今までは婚約者として側にいることで溢れる魔力を吸収していたから何も起きなかった。
つまり、生命をつなぐために最も最適な婚約者を、自分から手放したというわけだった。
ちなみに、聖女を気取っていた幼なじみの女は、当然ながら何の役にも立たなかった。
◇◇◇◇◇◇◇◇◇
「そういうわけだから、再び婚約してやってくれないか」
伯爵家の当主が、すがるような目で私ウルザを見る。
「絶対、お断りです。それに、別の縁談が進んでおります」
「そう言わずに、どうか、頼む。息子の側にいてやってほしい・・・・」
「彼は私を清らかではないと言って婚約破棄したんです。清らかではないので側にいたくないですね」
「それに、清らかな幼なじみさんがいるでしょ」
幼なじみの女がビクッとする。
息子の言動がすべての原因である伯爵家当主はそれ以上言いようがなかった。
伯爵家当主は高額の支援金と破格の条件を提示した。
だが、私にとって元婚約者は、もはや生理的に受けつけない相手だった。
幼なじみの評判も、今回の件で貴族社会に知れ渡った。
もはや、まともな縁談は望めないだろう。
結局、この先も彼のそばにしがみつくしかない。
子息のことはともかく、わが子の命がかかっている伯爵家当主のやつれた様子には、さすがのイオニーア様も見かねたのだろう。

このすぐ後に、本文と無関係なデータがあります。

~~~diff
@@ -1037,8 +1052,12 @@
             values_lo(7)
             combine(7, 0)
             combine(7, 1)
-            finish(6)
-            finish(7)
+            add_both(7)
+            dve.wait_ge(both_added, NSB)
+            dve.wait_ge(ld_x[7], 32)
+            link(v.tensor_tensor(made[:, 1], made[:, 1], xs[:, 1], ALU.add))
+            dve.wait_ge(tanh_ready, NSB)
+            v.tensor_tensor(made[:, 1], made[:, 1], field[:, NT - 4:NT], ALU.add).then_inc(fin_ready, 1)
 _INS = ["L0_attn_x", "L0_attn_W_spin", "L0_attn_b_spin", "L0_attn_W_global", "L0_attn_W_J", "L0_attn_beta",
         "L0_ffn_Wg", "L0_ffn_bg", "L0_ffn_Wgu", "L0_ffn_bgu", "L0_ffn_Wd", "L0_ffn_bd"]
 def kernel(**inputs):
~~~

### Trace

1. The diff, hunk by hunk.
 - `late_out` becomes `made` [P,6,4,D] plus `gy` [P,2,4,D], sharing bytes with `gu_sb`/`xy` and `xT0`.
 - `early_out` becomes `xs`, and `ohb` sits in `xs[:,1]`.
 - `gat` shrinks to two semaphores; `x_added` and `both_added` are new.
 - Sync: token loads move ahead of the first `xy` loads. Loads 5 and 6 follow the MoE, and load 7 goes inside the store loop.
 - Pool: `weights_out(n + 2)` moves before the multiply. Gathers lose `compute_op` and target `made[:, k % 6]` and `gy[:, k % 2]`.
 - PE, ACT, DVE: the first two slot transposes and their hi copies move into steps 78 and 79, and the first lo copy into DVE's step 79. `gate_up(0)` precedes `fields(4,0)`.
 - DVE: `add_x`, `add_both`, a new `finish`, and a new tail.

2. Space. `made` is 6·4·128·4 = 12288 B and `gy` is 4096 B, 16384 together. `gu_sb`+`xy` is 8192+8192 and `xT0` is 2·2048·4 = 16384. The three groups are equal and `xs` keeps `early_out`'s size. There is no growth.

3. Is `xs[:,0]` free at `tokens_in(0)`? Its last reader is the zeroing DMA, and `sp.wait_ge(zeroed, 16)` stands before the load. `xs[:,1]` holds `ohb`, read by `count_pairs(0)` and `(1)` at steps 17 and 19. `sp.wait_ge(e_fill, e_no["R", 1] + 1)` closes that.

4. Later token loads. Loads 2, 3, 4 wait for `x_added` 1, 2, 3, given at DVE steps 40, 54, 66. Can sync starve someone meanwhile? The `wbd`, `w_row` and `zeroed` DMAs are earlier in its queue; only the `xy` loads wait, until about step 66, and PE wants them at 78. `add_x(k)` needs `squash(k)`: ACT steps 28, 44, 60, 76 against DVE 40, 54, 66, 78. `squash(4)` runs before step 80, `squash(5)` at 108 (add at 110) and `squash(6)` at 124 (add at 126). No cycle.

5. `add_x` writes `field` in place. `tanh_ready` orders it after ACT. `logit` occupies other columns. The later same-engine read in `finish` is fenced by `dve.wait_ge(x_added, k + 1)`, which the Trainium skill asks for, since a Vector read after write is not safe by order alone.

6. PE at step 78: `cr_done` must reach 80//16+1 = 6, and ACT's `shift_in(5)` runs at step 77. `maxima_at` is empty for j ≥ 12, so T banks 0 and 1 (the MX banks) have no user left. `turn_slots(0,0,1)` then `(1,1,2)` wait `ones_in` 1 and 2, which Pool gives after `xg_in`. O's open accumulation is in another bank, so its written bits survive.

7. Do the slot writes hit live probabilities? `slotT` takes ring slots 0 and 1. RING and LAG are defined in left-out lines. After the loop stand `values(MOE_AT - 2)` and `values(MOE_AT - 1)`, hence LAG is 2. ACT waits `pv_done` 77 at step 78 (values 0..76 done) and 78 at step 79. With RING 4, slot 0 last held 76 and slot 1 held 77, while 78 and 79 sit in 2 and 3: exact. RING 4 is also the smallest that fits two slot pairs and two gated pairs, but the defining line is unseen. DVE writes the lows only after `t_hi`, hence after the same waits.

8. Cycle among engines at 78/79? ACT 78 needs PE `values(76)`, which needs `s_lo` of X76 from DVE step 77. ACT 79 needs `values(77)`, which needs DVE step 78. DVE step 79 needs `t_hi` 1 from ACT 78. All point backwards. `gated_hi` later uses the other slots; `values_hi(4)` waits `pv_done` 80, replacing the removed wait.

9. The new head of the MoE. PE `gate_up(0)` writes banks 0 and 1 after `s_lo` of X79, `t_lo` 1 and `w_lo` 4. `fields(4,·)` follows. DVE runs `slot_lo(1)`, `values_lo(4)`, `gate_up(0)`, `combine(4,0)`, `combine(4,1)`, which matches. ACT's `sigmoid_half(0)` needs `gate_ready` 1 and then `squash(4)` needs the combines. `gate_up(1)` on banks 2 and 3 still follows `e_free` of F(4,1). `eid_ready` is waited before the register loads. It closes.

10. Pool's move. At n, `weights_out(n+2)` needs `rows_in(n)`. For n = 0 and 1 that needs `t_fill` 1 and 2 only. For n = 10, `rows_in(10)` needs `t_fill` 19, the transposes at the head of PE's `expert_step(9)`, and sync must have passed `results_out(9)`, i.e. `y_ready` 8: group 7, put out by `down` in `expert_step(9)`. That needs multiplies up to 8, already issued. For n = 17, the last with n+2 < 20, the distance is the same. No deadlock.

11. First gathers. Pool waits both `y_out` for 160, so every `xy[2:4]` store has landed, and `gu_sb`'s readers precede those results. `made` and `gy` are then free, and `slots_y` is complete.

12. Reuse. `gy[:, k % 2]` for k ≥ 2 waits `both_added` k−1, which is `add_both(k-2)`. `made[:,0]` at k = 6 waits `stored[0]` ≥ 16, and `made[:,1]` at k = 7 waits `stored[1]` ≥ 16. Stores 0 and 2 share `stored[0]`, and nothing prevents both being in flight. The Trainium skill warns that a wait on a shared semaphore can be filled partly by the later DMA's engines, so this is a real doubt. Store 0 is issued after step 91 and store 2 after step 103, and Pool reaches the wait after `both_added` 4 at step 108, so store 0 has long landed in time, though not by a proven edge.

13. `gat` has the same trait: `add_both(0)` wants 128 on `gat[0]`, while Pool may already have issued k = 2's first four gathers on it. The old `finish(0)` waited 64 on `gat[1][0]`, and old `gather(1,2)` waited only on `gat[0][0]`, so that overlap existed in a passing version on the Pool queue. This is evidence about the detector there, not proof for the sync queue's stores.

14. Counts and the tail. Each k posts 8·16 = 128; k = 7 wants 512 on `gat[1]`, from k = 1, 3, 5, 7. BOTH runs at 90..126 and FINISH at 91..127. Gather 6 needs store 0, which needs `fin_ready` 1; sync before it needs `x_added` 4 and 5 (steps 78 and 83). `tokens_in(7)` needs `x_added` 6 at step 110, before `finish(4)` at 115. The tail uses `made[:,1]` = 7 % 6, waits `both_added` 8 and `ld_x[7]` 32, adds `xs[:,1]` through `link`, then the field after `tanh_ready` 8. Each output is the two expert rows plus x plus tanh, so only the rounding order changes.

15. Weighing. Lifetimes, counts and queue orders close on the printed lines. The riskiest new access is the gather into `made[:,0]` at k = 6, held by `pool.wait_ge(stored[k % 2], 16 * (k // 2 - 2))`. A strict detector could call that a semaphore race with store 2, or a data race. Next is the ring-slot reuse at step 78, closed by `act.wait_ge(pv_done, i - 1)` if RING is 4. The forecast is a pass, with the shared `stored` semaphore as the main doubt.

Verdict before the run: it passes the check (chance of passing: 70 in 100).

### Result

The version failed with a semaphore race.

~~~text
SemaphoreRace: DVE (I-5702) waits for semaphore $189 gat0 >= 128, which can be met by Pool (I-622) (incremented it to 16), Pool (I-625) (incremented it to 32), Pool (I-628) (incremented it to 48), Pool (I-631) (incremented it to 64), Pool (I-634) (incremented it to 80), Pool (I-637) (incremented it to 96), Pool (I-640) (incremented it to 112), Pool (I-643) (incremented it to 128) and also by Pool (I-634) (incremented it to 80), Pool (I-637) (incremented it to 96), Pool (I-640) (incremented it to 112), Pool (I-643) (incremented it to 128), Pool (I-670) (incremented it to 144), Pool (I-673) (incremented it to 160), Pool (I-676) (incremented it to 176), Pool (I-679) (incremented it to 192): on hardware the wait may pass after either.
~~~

イオニーア様が、ため息をつきながら魔力を吸収する魔道具を作った。
だが、その魔道具は――吸収するたびに激しい痛みが走るという。
「いい罰ですよ」
私は小さく笑った。
◇◇◇◇◇◇◇◇◇
私パンジー・マリーゴールドは恐縮しながら椅子に座っていた。
憧れであり、恋焦がれていた大魔導士イオニーアが目の前にいる。
本当ならとても楽しい時間だったはずなのだが・・・・
「パンジー、あなたは子息の魔力多過症を見抜けませんでしたね。魔力は有用なもの。ですが、有用であっても多すぎれば害となる。これはすべてに通用することです」
「はい・・・・、仰る通りです」
私は返す言葉も無かった。
今回の失態――それは、興味のあるものしか見ようとしなかったことだ。
魔力の巡りばかりに気を取られ、それが身体にどう影響を及ぼすかまで、考えが及ばなかった。
まさか、魔力が多すぎて、なんて。
「興味のあることしか見ない。それがあなたの欠点よ。以前にも言いましたね」
厳しくも温かい指導を受けた。
見放されないように、もっと学ばなくちゃ。
せめて、次はイオニーア様を失望させないように。
◇◇◇◇◇◇◇◇◇
一方、そのころ。
グリーンは、パンジーの護衛騎士に声をかけた。
「貴方ですよね?マリーゴールド公爵家に拾われて護衛騎士を務めるまでになったという元孤児は?」
「そして功績を立て続け、いまや、侯爵位まで得ているとか」
「・・・・よくご存じで」
「イオニアが教えてくれました」
「イオニア、ああ、イオニーア様のことですか。ふふ。あの方には何も隠せないですね」
護衛騎士は苦笑いを浮かべた。
その時、
「何やってるの?行くわよ」
イオニアからの説教を終えたパンジー・マリーゴールド様が護衛騎士に声をかける。
「すみません。グリーン様、私はこれで」
頭を下げ、パンジーの元へ向かう。
グリーンはそのやり取りを好ましく眺めていた。
パンジーが、屋敷を出るとき、
「うぎゃーーー!!」
魔力を吸い取られる激痛に、子息の絶叫が屋敷に響いた。
そのそばには、げっそりした表情の幼なじみの女がいた。